There are no doubt also background institutional conditions that will favour this perception of the euro-dividend and thereby its acceptability by the population, rather than a perception in terms of immediate country-level net losses and net gains. As long as key decisions are taken by politicians who are accountable exclusively to the electorate of a single country, it will be very difficult to prevent electoral competition from getting the issue framed in terms of net gainer and net loosing countries. This is the case to the extent that the key decisions are taken by heads of government gathered in the European Council. But it does not need to be different if more power is exercised by the European Parliament, meant to emanate from the EU population as a whole rather than from its member states. As things stand, MEPs are also electorally accountable only to the citizens of their own country. In the US and in European nations, an inclusive rhetoric and policy orientation is facilitated by direct presidential elections or centralized political parties. At EU level, there are good reasons to believe that we shall never have either. The next best option is the development of strong pan-EU federations of national parties, which itself will remain a pipe dream in the absence of an EU-wide constituency for part of the seats of the European Parliament, coupled with a direct link between the composition of the EU executive and the electoral results in this constituency.

More broadly still, the political achievability and sustainability of a euro dividend— and of any other major redistributive scheme at EU level — requires the existence and liveliness of an EU-wide democratic forum. An EU-wide parliamentary constituency should help, but will not suffice. Institutional innovations such as the European Citizens’ Initiatives should also help, because of the opportunities and incentives they create to meet, argue and mobilize across national borders. The most fundamental obstacle, however, is the EU’s linguistic diversity. National welfare states were not born out of the blue through some top-down decree. They were the laborious outcomes of long struggles. Such struggles could only be successful because of efficient communication, trust building, coordination and mobilization across the nation made possible by a shared national language. The wonderful yet expensive and stiffening services of translators and interpreters will never supply an adequate alternative to a shared language. As mentioned before, competence in English is spreading rapidly among the younger cohorts of the European population. But this lingua franca should not and will not replace national languages. It will not therefore be able to play quite the same role as national languages in cementing trust and fostering solidarity. Nonetheless a minimal condition for the political sustainability of institutionalized solidarity is that the people among whom this solidarity operates should be able to address and understand each other. The democratization and appropriation of English as a lingua franca throughout Europe is therefore at least as crucial to the political feasibility of EU-wide redistribution as institutional engineering.

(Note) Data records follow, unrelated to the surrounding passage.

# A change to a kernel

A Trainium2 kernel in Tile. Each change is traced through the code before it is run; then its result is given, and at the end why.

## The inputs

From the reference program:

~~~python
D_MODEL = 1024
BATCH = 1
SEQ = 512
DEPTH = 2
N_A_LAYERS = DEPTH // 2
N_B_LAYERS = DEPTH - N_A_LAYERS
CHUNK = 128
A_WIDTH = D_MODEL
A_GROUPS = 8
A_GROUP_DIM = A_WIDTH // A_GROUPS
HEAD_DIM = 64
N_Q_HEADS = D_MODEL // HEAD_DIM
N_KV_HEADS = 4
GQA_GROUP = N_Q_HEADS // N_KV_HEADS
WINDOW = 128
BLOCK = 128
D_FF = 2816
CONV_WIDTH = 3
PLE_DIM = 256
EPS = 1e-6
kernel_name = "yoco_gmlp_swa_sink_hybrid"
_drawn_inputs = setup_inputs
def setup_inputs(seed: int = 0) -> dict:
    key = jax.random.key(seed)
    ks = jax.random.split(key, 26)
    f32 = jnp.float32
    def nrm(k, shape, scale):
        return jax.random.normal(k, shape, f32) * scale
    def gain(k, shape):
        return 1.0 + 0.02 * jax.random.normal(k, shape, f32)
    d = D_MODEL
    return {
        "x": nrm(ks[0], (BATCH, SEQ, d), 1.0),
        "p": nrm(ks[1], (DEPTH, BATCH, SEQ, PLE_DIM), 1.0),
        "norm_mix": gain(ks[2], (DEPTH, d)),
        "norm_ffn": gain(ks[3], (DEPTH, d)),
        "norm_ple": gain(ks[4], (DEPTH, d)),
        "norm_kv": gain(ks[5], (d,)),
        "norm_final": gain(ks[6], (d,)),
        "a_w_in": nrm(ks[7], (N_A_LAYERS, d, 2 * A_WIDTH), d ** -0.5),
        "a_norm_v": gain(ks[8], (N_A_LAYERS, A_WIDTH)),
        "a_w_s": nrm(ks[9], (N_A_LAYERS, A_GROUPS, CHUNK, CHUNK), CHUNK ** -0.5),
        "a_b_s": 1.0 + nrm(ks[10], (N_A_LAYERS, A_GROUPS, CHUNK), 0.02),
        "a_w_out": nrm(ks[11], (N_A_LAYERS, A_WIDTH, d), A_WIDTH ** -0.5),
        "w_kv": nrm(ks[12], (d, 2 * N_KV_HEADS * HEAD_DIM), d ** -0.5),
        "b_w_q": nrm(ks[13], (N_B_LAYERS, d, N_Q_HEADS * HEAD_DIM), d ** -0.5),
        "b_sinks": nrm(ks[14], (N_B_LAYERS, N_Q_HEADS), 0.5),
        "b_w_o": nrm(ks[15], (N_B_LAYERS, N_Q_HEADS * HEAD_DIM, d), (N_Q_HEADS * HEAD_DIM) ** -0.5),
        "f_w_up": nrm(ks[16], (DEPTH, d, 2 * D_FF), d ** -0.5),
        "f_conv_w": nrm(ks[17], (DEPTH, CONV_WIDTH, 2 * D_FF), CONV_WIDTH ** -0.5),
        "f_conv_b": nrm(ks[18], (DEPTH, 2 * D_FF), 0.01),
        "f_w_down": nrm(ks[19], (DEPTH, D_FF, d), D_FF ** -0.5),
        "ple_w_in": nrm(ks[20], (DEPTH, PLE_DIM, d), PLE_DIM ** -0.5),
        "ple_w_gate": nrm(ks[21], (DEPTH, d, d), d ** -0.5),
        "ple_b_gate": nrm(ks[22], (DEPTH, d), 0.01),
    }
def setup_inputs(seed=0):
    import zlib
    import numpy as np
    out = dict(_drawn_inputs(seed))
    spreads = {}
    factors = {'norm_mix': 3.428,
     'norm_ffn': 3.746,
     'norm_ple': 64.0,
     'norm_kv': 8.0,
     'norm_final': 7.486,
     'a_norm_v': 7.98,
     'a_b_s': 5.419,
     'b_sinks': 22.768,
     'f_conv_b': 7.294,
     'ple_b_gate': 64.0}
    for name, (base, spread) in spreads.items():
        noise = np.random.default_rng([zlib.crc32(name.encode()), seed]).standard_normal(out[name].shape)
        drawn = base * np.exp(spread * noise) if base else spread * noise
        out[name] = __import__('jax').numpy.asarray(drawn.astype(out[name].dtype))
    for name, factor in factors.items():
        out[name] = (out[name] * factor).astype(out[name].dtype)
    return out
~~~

What follows from this brief discussion of political feasibility is not that we might as well give up. It is rather that it is not enough to spell out blueprints of what is needed to get to the roots of our present problems, submit them to critical scrutiny and advocate what emerges as the most robust version. At the same time, one must fight and progress on many different, seemingly unconnected fronts. Banning the dubbing of films may be no less crucial to the sustainability of an EU-wide transfer system than removing the cap on the EU’s taxing powers.”